Ultimately, I like what Wanenchak says about these abandoned digital spaces: they are time capsules, acting as snapshots of our own past.
* * * * *
I got married this week, and I’ve decided to change my name. I signed up for a GMail account with my new name for when or if I decide to make the account switch, and also edited the name associated with my Twitter account to see what it looked like. But I wasn’t used to seeing my name written that way, so I changed it back, and I realize that not only is changing my name a big deal, but updating my name on my various digital profiles is a big step, too. Since those years on Diaryland and numerous blogs and social media sites later, I’ve shaped my self—my appearance, personality, voice, and whatever else that entails—and linked an evolving public identity to my name.
So I’ve thought about what digital spaces I’ll update with this name change, and which ones I may leave alone, and why I choose to make this distinction.
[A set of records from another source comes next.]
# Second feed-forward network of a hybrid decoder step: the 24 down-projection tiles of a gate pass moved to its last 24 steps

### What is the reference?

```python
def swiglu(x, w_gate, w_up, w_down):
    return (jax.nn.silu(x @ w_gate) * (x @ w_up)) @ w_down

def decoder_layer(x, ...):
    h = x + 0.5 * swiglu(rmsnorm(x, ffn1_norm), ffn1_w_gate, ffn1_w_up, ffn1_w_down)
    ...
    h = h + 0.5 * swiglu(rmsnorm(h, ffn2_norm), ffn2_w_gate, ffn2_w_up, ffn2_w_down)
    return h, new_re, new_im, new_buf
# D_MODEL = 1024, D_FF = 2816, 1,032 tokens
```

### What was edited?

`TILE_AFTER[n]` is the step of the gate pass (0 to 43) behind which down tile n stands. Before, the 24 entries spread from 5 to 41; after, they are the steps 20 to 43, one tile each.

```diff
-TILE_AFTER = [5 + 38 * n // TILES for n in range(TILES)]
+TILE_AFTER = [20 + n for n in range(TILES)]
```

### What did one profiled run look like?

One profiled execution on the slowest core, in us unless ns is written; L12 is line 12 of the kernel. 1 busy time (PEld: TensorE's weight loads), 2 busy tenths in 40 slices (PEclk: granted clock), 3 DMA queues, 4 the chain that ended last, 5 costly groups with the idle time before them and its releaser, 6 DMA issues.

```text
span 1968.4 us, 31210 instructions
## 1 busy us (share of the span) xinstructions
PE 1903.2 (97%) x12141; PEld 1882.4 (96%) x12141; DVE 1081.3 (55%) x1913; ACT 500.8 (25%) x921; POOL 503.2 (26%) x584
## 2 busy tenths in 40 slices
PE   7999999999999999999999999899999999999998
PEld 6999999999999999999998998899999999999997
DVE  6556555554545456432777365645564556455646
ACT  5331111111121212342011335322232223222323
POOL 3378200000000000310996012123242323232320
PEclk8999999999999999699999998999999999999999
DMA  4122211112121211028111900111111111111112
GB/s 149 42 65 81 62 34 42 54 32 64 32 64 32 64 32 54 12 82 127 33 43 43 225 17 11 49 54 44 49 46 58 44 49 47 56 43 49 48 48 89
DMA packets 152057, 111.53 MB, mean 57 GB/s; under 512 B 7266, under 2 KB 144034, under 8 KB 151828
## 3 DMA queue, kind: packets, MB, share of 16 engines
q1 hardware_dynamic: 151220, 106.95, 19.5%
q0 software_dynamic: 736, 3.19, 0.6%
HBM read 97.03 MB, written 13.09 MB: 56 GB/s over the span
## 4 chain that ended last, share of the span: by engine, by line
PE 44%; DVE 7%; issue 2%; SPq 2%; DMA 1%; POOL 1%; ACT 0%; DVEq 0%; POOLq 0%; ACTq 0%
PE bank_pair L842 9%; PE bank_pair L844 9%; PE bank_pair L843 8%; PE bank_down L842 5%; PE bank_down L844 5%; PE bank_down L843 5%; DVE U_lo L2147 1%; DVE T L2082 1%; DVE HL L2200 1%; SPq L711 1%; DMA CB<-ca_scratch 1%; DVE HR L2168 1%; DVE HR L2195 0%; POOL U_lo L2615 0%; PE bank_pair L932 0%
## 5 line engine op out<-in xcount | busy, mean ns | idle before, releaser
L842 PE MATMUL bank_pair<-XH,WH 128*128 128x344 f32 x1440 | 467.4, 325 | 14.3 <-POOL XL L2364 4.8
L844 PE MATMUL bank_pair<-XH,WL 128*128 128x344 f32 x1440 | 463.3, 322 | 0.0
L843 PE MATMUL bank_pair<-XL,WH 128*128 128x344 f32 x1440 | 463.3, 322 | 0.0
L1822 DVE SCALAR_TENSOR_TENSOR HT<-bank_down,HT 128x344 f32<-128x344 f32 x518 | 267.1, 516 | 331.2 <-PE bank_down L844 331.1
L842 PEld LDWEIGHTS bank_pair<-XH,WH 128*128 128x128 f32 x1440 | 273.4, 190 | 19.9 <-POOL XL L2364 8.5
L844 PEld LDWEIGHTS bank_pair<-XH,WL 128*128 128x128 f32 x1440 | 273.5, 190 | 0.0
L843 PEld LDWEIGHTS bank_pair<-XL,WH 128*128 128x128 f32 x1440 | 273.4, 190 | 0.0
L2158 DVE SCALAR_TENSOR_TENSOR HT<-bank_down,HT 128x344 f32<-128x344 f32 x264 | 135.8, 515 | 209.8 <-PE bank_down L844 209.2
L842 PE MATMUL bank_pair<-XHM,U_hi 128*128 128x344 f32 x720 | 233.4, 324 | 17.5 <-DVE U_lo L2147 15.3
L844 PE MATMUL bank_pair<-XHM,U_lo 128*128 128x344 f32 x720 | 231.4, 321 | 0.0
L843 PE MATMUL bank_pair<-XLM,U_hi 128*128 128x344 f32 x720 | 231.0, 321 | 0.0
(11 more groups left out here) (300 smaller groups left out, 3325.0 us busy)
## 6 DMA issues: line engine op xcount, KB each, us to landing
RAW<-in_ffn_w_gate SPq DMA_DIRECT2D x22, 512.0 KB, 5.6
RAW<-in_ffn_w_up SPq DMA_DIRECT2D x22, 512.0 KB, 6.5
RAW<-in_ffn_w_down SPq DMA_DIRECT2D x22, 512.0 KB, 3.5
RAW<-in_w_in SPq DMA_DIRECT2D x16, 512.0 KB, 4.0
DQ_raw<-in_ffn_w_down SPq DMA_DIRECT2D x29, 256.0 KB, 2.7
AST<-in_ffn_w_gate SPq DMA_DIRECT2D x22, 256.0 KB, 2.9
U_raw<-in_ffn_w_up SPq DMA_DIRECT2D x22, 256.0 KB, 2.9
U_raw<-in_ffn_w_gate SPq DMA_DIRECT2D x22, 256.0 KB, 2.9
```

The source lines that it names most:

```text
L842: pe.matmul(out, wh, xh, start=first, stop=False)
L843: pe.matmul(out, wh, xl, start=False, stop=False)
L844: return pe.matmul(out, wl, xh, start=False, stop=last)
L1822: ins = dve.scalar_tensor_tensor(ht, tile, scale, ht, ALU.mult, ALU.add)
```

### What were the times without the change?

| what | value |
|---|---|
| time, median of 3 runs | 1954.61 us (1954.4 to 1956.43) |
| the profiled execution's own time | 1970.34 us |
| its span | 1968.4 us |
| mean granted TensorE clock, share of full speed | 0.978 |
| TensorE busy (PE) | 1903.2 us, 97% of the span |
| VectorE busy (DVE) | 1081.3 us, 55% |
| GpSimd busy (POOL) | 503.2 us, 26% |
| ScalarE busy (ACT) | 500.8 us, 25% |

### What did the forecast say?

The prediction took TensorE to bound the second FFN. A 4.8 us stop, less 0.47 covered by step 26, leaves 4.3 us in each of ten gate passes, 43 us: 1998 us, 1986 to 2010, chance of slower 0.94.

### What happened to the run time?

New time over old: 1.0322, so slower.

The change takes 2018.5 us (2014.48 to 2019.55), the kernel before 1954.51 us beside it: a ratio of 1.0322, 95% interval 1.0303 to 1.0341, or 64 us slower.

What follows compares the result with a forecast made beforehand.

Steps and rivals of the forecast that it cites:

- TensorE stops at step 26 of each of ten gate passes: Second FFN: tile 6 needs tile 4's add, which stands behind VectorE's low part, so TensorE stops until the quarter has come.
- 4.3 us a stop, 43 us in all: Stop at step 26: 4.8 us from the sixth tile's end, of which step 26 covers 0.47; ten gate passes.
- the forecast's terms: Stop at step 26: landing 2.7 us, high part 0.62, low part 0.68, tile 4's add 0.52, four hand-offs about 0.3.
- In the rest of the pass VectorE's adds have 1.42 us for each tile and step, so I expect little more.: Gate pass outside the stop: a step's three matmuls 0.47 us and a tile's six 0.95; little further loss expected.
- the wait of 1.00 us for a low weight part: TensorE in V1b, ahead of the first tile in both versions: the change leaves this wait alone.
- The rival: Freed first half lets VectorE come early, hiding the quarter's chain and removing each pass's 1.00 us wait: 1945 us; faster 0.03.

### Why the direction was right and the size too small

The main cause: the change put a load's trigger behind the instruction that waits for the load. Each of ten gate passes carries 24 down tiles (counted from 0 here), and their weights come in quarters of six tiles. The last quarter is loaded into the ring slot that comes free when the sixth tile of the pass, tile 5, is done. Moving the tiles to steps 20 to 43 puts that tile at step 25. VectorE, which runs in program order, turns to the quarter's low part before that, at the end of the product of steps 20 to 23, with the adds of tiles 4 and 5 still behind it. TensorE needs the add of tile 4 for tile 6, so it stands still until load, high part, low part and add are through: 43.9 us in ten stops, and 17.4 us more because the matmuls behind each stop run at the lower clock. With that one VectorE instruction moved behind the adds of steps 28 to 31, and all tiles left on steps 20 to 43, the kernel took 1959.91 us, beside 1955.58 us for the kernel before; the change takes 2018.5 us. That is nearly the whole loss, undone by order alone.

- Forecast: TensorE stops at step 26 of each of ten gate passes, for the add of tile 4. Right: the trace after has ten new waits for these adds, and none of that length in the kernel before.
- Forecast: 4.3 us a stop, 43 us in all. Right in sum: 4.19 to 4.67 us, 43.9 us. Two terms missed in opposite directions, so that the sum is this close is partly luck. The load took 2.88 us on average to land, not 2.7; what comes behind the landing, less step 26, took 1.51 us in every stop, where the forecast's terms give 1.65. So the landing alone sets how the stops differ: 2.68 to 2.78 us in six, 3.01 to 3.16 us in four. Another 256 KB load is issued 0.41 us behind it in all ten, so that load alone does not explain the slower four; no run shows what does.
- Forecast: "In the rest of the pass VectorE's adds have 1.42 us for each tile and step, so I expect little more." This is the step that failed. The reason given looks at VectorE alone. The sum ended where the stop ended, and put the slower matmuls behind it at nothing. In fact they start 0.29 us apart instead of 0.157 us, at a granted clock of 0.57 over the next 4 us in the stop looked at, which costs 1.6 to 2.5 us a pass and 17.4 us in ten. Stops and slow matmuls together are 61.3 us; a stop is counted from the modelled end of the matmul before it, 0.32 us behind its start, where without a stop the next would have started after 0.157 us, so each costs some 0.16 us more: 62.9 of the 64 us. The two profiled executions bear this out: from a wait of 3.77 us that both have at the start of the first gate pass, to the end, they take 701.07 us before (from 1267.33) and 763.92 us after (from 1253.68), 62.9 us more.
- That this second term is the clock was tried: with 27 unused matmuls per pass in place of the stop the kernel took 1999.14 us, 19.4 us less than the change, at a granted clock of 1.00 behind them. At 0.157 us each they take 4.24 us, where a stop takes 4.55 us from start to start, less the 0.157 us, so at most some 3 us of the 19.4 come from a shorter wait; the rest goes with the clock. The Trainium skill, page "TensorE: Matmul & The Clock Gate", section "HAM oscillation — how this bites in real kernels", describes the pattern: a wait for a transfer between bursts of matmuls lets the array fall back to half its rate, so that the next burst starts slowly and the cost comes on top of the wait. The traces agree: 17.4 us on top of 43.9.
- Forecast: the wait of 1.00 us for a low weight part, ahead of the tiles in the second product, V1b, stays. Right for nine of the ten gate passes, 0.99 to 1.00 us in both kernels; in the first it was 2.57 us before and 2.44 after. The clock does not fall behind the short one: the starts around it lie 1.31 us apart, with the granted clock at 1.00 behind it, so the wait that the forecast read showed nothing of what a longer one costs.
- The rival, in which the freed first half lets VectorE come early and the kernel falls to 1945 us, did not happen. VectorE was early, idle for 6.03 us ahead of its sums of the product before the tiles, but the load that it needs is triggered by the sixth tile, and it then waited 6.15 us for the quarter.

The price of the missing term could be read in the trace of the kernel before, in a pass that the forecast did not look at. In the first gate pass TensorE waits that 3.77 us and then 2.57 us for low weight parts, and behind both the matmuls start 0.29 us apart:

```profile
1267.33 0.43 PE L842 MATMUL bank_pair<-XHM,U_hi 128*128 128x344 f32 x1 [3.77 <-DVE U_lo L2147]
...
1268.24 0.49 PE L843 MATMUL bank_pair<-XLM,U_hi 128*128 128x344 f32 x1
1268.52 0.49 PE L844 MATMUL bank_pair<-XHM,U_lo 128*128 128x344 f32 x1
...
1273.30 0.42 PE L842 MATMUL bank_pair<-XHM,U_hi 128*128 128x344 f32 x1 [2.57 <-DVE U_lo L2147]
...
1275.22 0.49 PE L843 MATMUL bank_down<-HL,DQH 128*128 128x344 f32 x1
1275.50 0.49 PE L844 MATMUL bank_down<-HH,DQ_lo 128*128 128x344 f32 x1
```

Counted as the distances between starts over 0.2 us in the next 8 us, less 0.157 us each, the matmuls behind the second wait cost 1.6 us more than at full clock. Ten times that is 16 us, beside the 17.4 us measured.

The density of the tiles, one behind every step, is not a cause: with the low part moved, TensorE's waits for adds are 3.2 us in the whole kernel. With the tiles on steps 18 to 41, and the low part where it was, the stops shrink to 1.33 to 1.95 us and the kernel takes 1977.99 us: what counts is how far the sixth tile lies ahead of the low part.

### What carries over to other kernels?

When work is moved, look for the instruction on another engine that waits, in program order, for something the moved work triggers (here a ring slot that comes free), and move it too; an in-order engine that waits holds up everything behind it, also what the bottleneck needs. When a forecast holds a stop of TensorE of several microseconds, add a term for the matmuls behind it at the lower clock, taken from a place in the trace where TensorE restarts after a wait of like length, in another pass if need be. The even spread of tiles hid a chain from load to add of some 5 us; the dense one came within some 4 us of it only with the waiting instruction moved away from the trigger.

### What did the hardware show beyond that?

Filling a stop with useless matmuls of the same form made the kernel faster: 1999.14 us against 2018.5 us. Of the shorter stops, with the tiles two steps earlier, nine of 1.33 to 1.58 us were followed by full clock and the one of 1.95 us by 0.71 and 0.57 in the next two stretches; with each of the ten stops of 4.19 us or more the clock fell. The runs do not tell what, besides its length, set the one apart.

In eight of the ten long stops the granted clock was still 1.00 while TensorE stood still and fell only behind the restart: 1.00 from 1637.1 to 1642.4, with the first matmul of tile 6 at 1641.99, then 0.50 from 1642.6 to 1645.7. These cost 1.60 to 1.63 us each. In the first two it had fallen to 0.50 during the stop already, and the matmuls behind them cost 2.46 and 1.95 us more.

I updated my name on Facebook—minus the reaction I had after updating my Twitter account—which makes me wonder about the identities maintained on each of these networks, the distinct spheres of my Internet, and the different levels of public.
Why does a name change make more sense on one digital space, but not another?
I’m not quite sure.
* * * * *
It’s interesting to think how updating a profile with my new name permits the present to continue flowing through it, while not updating my name on another profile instantly dates it: places it on a timeline, transforms it into a snapshot of a past moment. It will become, as Wanenchak writes, “a place in which the future has simply never happened.”
So what would my digital footprint look like in the future, with these black holes of data scattered on the Internet, as if I was forever single on some spaces, and yet married and aged in others?